Saved data entries:
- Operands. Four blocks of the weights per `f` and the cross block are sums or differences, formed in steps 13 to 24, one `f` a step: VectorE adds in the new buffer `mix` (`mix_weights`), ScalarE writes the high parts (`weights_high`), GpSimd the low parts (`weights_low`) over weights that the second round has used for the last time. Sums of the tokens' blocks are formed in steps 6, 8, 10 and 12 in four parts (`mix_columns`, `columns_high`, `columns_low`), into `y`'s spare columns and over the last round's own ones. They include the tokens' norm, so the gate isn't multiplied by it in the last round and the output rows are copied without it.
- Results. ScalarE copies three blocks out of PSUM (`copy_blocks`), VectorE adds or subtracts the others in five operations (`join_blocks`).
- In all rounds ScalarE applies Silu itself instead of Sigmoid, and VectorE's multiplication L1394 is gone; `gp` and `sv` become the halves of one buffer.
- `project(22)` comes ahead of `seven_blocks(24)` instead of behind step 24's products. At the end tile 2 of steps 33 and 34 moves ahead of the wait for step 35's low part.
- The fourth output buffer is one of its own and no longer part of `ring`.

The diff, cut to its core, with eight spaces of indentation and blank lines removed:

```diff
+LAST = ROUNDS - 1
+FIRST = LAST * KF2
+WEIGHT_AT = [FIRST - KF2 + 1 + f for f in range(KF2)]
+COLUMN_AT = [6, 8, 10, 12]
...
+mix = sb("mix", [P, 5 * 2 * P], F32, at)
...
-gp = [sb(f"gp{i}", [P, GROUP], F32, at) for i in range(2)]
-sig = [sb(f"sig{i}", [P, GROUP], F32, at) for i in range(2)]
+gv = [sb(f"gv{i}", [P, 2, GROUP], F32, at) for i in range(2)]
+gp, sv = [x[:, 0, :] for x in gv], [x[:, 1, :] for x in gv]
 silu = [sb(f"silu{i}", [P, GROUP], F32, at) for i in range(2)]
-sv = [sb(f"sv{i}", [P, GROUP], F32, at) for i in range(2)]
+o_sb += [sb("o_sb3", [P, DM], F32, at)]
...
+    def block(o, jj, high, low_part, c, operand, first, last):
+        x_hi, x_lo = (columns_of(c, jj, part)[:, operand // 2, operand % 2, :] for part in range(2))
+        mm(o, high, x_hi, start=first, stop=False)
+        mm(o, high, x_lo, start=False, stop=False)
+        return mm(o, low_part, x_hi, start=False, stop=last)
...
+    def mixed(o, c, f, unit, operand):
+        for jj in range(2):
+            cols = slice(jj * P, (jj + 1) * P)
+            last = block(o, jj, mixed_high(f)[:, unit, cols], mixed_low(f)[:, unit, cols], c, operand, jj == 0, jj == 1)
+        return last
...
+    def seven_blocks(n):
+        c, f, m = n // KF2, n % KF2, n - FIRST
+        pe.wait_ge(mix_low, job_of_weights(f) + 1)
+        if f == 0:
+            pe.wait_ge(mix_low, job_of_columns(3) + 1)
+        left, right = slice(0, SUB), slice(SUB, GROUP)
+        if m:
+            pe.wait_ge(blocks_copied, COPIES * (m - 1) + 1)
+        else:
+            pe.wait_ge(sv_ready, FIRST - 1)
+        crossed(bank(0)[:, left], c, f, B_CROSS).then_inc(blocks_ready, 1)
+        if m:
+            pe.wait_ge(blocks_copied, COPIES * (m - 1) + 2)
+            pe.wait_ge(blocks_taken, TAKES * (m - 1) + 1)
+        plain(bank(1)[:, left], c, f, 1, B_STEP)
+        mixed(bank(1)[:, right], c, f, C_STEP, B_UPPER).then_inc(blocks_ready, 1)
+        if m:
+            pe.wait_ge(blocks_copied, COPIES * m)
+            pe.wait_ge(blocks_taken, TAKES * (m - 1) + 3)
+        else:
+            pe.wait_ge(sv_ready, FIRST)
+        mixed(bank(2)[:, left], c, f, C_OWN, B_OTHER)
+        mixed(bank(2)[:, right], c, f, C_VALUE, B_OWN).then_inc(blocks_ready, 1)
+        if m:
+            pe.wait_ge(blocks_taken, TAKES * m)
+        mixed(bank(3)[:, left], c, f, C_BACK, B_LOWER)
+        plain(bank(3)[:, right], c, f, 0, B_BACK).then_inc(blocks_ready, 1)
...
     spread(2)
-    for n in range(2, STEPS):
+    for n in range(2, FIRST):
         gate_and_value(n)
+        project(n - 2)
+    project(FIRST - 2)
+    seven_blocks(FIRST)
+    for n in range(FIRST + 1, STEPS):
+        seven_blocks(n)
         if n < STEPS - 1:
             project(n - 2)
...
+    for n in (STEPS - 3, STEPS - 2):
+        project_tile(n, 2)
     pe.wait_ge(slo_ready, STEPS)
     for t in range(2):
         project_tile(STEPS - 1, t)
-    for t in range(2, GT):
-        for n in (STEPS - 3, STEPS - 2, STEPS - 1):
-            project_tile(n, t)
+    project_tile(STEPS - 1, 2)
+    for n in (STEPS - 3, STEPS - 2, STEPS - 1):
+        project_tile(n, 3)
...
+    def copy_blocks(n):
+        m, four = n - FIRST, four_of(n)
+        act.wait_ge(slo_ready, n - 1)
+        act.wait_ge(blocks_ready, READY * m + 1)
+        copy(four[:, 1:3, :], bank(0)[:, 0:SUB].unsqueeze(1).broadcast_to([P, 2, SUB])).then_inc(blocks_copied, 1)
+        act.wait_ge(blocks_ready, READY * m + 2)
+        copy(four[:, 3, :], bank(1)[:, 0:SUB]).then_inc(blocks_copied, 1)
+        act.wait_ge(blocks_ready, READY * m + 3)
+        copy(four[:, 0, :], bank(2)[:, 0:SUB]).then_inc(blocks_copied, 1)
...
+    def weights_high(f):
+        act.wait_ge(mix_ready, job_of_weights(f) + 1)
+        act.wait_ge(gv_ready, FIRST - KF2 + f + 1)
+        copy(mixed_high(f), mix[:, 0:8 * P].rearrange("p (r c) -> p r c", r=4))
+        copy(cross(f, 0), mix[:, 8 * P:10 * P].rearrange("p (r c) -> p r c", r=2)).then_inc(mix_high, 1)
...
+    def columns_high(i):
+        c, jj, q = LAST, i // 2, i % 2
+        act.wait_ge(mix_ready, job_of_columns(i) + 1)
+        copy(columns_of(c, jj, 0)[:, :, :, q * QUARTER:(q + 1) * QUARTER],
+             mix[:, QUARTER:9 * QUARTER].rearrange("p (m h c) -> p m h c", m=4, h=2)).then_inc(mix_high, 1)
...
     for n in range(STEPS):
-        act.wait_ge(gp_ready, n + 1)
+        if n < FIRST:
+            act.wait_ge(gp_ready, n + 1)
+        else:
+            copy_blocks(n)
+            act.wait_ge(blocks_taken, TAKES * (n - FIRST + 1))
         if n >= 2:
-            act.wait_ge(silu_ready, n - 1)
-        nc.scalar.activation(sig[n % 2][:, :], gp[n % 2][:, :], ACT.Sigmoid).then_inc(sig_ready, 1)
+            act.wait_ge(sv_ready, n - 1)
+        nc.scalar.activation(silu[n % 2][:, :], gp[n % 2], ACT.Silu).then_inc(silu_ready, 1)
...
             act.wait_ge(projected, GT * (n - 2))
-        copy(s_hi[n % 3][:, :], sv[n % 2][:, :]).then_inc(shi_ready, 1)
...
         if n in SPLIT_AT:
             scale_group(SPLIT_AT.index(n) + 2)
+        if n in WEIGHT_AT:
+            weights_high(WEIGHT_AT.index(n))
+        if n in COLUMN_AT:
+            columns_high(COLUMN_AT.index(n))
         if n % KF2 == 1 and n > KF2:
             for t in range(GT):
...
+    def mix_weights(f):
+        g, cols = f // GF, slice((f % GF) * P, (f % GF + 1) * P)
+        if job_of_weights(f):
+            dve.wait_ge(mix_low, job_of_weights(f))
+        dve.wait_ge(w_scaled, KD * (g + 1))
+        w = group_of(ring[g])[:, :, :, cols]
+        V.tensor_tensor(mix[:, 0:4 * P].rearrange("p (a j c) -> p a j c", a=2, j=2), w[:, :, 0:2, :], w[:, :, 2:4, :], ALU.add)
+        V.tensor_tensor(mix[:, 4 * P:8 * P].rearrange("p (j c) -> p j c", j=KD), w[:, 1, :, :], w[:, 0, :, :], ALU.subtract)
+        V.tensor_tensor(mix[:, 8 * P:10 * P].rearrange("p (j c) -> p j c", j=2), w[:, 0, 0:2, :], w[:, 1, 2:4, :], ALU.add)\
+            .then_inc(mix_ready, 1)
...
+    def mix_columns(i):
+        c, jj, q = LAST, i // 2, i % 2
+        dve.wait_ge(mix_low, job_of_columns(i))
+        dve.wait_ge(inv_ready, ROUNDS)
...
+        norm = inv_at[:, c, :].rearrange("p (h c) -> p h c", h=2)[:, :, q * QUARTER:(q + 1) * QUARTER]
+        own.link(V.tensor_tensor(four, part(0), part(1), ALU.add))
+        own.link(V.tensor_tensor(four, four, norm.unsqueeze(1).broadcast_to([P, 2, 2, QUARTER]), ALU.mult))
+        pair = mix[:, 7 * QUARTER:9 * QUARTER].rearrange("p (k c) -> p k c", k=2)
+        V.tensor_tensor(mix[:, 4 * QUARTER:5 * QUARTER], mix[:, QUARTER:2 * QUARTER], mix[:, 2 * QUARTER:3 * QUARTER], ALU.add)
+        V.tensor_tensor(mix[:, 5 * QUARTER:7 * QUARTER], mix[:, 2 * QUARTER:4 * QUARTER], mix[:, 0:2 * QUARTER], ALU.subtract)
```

- [Task instructions] Which lines above hold the string "link"? Copy each of them.

- [Response]
+        own.link(V.tensor_tensor(four, part(0), part(1), ALU.add))
+        own.link(V.tensor_tensor(four, four, norm.unsqueeze(1).broadcast_to([P, 2, 2, QUARTER]), ALU.mult))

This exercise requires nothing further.